As he learned more about liver transplants, Chan realized there were important biological and ethical differences from kidney transplants. “It turns out that it’s a very different problem,” he said. “Using the kidney algorithm to match liver transplants would be like driving a monorail train on two tracks.”

For both organs, the algorithm needs to consider blood type compatibility, but livers present additional matching requirements, as the size of the organ and the severity of the patient’s condition must be considered.

Although the liver has the remarkable ability to regenerate itself, larger people require donations of larger liver lobes. And while patients waiting for a kidney transplant can stay alive on dialysis, sometimes for years, patients with end-stage liver disease have no similar treatment and are likely to die within months without a transplant.

Patients waiting for a liver are ranked by their model for end-stage liver disease, or MELD, score, which estimates their short-term risk of death. The sickest patients, with the highest mortality risk, are at the top of the waiting list.

“Instead of just finding compatible swaps, we want to find swaps that prioritize the most urgent patients first in order to prevent the most deaths,” Chan said.

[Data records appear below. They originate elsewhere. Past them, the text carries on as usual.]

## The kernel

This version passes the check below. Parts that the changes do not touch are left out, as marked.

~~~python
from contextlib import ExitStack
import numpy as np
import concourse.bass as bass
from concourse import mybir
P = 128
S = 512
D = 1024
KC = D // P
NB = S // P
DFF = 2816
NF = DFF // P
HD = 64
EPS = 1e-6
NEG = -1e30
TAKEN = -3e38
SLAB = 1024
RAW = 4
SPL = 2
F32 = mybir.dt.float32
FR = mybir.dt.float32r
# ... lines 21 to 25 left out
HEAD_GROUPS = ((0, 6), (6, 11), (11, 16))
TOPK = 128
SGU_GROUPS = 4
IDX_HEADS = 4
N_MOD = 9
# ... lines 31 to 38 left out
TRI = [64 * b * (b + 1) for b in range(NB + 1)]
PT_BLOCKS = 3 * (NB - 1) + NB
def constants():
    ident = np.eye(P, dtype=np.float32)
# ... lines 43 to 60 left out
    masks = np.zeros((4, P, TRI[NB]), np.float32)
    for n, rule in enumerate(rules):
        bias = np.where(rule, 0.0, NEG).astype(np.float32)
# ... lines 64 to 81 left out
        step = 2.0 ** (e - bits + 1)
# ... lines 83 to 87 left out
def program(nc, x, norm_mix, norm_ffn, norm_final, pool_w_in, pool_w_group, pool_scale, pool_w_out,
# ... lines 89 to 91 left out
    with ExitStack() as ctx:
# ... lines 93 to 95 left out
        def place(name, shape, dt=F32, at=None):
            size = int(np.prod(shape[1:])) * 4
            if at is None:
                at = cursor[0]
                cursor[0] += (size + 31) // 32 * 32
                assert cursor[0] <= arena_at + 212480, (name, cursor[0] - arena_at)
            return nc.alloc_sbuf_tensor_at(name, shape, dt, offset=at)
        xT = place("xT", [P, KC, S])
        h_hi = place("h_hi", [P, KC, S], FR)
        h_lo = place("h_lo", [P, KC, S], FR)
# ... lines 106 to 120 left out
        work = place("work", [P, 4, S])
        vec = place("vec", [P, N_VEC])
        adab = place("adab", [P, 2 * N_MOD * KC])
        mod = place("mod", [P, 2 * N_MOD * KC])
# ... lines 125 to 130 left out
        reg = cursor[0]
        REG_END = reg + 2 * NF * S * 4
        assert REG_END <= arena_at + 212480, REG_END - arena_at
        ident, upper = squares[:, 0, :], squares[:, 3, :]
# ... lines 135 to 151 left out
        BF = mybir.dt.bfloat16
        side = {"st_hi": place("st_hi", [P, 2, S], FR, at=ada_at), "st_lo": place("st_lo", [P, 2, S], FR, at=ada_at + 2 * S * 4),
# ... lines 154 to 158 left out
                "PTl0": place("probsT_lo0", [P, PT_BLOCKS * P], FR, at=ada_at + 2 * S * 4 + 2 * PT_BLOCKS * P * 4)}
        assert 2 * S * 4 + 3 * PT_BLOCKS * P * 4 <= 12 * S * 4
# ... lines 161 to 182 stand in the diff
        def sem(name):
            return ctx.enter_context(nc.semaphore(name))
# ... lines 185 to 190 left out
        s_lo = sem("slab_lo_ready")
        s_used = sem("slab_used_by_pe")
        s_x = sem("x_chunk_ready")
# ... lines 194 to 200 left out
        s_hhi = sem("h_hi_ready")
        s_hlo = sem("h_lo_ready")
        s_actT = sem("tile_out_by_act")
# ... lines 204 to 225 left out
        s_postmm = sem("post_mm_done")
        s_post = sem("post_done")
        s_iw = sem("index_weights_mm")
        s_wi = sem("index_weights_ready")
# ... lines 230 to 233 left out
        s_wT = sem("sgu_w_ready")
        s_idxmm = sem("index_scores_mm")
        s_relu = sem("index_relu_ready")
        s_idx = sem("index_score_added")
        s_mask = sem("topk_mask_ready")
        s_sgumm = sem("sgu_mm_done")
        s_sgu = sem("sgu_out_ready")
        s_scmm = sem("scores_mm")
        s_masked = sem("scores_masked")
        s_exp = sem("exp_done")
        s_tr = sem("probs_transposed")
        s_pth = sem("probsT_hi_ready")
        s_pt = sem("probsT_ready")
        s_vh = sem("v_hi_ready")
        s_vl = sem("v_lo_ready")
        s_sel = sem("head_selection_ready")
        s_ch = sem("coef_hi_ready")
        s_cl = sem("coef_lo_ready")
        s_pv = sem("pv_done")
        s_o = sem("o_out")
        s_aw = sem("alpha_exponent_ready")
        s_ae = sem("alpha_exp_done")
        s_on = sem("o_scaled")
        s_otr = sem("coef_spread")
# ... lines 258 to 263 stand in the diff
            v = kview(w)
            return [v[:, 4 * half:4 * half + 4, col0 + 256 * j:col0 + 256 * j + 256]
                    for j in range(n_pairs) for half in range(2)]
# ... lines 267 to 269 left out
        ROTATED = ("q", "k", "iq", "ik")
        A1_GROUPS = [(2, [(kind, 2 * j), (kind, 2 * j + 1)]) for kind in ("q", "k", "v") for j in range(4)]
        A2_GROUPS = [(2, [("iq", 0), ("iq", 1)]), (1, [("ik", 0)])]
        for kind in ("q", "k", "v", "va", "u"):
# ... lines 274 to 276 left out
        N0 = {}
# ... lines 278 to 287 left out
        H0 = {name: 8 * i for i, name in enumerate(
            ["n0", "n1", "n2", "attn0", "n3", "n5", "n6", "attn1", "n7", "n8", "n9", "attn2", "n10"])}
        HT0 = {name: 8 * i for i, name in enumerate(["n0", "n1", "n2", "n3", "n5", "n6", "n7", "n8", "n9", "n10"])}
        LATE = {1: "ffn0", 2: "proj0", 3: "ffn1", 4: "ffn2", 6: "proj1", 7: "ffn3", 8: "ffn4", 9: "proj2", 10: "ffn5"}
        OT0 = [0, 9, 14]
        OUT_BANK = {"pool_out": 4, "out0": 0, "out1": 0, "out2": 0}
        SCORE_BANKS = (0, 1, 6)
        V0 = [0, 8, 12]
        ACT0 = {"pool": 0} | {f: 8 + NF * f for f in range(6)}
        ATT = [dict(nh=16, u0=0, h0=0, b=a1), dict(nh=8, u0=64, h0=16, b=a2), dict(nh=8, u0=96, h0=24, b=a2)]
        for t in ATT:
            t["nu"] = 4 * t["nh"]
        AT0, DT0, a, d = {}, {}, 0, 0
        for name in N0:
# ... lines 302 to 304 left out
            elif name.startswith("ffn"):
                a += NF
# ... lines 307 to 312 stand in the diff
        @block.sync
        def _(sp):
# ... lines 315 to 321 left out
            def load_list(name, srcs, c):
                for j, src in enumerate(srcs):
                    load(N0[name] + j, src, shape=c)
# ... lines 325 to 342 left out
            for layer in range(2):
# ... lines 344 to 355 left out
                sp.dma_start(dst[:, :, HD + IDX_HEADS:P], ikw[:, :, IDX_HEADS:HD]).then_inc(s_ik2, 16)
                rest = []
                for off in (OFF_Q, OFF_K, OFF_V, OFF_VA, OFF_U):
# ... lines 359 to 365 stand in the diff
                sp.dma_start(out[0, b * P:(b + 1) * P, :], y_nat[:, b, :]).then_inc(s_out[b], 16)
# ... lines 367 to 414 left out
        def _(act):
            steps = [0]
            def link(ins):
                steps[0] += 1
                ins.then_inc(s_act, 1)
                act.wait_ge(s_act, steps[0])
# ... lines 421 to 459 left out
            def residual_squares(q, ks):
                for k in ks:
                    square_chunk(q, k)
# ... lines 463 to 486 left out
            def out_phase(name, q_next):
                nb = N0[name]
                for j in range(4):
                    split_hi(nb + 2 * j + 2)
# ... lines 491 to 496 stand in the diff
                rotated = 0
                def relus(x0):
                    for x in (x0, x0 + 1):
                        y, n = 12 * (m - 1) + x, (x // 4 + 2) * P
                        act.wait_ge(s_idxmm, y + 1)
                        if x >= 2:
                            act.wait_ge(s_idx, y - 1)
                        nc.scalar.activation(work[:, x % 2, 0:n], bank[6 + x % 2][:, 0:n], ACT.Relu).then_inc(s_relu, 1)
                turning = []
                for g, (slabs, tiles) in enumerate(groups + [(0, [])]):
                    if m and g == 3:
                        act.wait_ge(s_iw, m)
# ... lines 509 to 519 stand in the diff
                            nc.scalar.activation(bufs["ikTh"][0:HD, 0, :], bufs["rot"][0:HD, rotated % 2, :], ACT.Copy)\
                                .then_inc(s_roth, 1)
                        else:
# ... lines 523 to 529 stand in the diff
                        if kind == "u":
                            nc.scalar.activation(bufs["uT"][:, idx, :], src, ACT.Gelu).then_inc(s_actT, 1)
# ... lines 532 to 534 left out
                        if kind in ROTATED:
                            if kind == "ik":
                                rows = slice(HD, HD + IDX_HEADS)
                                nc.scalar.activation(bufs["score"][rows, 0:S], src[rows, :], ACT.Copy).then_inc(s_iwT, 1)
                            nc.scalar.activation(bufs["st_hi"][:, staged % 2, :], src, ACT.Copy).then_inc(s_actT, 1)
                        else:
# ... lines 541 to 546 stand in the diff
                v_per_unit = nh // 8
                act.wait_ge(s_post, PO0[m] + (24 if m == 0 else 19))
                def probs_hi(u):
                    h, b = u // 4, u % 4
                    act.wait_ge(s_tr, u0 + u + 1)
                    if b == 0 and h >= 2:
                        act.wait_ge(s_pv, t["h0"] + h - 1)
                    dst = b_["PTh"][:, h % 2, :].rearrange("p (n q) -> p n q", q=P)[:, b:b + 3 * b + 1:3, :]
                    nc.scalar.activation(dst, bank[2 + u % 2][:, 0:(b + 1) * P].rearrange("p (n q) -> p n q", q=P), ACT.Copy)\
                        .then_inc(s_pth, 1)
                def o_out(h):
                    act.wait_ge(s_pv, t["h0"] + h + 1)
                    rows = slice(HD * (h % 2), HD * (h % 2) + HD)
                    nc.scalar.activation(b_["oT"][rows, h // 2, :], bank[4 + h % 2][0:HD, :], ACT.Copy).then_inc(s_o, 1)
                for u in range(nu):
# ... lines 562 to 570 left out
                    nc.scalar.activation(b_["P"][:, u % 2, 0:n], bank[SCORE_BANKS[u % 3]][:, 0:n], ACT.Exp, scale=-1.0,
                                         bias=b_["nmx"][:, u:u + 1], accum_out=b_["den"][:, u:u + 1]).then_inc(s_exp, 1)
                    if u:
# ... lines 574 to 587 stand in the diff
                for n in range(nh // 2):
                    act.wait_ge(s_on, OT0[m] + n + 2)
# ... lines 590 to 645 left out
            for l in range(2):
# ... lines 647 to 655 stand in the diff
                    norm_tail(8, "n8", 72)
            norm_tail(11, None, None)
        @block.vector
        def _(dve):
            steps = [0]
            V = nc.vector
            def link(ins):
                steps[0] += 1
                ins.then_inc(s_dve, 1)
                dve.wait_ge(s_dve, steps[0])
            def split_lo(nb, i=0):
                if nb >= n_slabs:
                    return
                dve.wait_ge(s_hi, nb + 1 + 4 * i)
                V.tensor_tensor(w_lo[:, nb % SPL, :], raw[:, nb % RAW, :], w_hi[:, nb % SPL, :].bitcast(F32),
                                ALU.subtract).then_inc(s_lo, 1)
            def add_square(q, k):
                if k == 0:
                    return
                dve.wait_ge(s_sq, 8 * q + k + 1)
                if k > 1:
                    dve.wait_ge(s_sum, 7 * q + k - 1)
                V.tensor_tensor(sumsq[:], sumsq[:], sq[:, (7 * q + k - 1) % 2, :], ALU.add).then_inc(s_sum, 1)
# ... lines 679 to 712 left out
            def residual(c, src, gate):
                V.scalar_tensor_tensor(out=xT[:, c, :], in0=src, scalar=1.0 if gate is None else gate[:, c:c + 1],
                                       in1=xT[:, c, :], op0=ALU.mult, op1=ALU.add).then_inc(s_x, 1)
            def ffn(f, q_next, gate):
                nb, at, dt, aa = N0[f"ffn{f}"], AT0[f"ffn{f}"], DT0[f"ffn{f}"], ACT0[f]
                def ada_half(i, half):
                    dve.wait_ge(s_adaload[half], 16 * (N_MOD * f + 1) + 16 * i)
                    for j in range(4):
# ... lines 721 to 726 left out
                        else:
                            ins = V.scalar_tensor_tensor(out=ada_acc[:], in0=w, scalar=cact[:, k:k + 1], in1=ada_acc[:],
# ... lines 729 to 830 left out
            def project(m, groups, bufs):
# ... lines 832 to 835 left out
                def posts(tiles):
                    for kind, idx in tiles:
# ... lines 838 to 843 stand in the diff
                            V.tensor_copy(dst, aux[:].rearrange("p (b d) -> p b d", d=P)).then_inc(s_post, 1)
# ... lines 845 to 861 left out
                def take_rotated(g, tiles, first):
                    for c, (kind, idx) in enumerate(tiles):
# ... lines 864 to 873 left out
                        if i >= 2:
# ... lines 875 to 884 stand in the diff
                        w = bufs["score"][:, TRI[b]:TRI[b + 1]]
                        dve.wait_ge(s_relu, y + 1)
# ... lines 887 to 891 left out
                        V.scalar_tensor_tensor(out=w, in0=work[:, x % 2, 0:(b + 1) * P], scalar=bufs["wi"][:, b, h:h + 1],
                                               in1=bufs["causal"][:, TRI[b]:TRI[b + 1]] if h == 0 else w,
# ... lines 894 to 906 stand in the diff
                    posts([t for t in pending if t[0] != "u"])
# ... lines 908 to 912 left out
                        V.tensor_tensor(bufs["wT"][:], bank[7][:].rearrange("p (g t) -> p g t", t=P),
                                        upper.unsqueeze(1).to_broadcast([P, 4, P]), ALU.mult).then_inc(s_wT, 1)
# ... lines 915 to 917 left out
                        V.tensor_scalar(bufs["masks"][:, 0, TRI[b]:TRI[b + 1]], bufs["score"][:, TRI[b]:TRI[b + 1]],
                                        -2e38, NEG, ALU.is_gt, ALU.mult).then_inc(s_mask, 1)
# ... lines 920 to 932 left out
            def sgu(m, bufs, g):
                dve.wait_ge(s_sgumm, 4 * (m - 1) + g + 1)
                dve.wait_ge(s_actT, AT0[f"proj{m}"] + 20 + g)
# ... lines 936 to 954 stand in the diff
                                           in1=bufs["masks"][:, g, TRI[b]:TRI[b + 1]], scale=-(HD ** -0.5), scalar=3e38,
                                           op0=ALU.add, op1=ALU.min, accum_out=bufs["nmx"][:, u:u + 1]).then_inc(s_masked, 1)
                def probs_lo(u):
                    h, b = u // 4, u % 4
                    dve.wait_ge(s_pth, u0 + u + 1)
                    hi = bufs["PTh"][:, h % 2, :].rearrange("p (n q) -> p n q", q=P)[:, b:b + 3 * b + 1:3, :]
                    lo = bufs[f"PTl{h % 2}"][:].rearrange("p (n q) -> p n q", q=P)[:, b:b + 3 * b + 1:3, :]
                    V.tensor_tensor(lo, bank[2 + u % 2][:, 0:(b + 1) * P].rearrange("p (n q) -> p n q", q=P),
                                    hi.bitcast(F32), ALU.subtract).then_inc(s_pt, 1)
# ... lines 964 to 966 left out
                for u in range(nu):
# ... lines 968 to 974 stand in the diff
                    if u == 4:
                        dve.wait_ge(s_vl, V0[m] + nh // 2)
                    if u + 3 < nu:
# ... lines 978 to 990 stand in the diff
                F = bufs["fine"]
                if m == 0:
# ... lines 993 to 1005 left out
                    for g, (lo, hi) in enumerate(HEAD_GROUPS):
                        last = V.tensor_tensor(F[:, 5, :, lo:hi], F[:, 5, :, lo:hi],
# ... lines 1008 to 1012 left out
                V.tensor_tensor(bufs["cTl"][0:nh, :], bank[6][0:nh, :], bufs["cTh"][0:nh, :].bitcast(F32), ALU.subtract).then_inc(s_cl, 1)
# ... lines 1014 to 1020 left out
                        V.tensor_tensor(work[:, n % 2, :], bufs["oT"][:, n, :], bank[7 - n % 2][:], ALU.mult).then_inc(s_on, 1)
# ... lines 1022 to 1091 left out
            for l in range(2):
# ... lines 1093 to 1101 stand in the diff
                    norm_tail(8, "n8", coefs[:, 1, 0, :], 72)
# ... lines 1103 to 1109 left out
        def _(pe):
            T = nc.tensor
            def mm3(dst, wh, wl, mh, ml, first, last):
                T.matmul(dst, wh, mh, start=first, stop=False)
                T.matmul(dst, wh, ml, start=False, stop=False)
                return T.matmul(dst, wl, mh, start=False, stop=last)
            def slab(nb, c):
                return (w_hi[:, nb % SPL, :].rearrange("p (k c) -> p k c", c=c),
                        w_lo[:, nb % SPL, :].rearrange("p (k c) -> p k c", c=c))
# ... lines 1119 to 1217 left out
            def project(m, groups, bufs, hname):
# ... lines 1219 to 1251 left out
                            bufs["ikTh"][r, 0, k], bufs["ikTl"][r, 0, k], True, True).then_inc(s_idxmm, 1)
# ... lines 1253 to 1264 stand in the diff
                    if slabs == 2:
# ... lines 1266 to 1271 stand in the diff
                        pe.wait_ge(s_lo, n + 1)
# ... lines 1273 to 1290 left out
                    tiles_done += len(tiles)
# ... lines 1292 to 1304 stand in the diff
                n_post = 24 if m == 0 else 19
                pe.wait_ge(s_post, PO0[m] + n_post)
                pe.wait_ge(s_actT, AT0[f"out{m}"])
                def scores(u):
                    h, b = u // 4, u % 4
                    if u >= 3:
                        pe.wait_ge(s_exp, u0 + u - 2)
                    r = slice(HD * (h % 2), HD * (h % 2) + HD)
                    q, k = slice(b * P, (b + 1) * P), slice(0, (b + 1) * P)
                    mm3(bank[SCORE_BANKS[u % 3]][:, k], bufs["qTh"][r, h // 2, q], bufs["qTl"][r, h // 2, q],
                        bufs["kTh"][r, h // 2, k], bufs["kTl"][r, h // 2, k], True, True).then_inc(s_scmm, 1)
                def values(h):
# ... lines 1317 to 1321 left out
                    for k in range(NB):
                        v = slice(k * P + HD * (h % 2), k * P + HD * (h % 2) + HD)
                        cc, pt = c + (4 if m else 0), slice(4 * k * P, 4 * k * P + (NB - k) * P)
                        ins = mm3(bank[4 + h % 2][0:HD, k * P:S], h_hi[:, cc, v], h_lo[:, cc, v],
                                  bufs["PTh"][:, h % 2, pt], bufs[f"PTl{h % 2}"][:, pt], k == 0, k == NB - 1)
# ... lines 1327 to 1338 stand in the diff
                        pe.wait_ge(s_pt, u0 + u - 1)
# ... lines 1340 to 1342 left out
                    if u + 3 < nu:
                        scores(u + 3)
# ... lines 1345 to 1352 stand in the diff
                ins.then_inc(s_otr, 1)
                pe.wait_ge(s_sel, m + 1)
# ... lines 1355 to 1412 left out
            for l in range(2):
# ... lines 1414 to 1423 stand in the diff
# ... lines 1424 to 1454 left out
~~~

He designed his algorithm to incorporate liver size, medical urgency and risk to the donor in determining optimal swaps.

“My being an economist in the medical school, with access to clinicians, was a huge advantage in helping formulate the matching problem correctly,” Chan said. “The algorithm follows the institutional and ethical constraints for liver transplantation, so it is practically relevant.”

Fulfilling a need in Pakistan

The next challenge was to put the algorithm into practice. Chan and Salman reached out to contacts in several Asian countries and eventually connected with Faisal Saud Dar, MBBS, a renowned transplant surgeon at the Pakistan Kidney and Liver Institute and co-author of the paper.

To convince the institute’s liver transplant team, they ran the algorithm on prior patients at the institute and found exchanges that would have saved many lives.

“The surgery team was extremely important, not just in doing the surgeries, but in helping us revise the algorithm by telling us what kind of clinical workup they use before they do these surgeries,” Salman said.

With the transplant team on board, approval from local authorities, and consent from the patients and donors, the first algorithm-matched liver transplants went ahead. A month afterward, all patients were doing well.  

Chan hopes that the success of these transplants will encourage more hospitals to adopt the algorithm. “Liver exchange is not a weird, scary thing. It has been done and it has helped people,” he said. “If more people are willing to do this, we can increase access to liver transplantations in general.”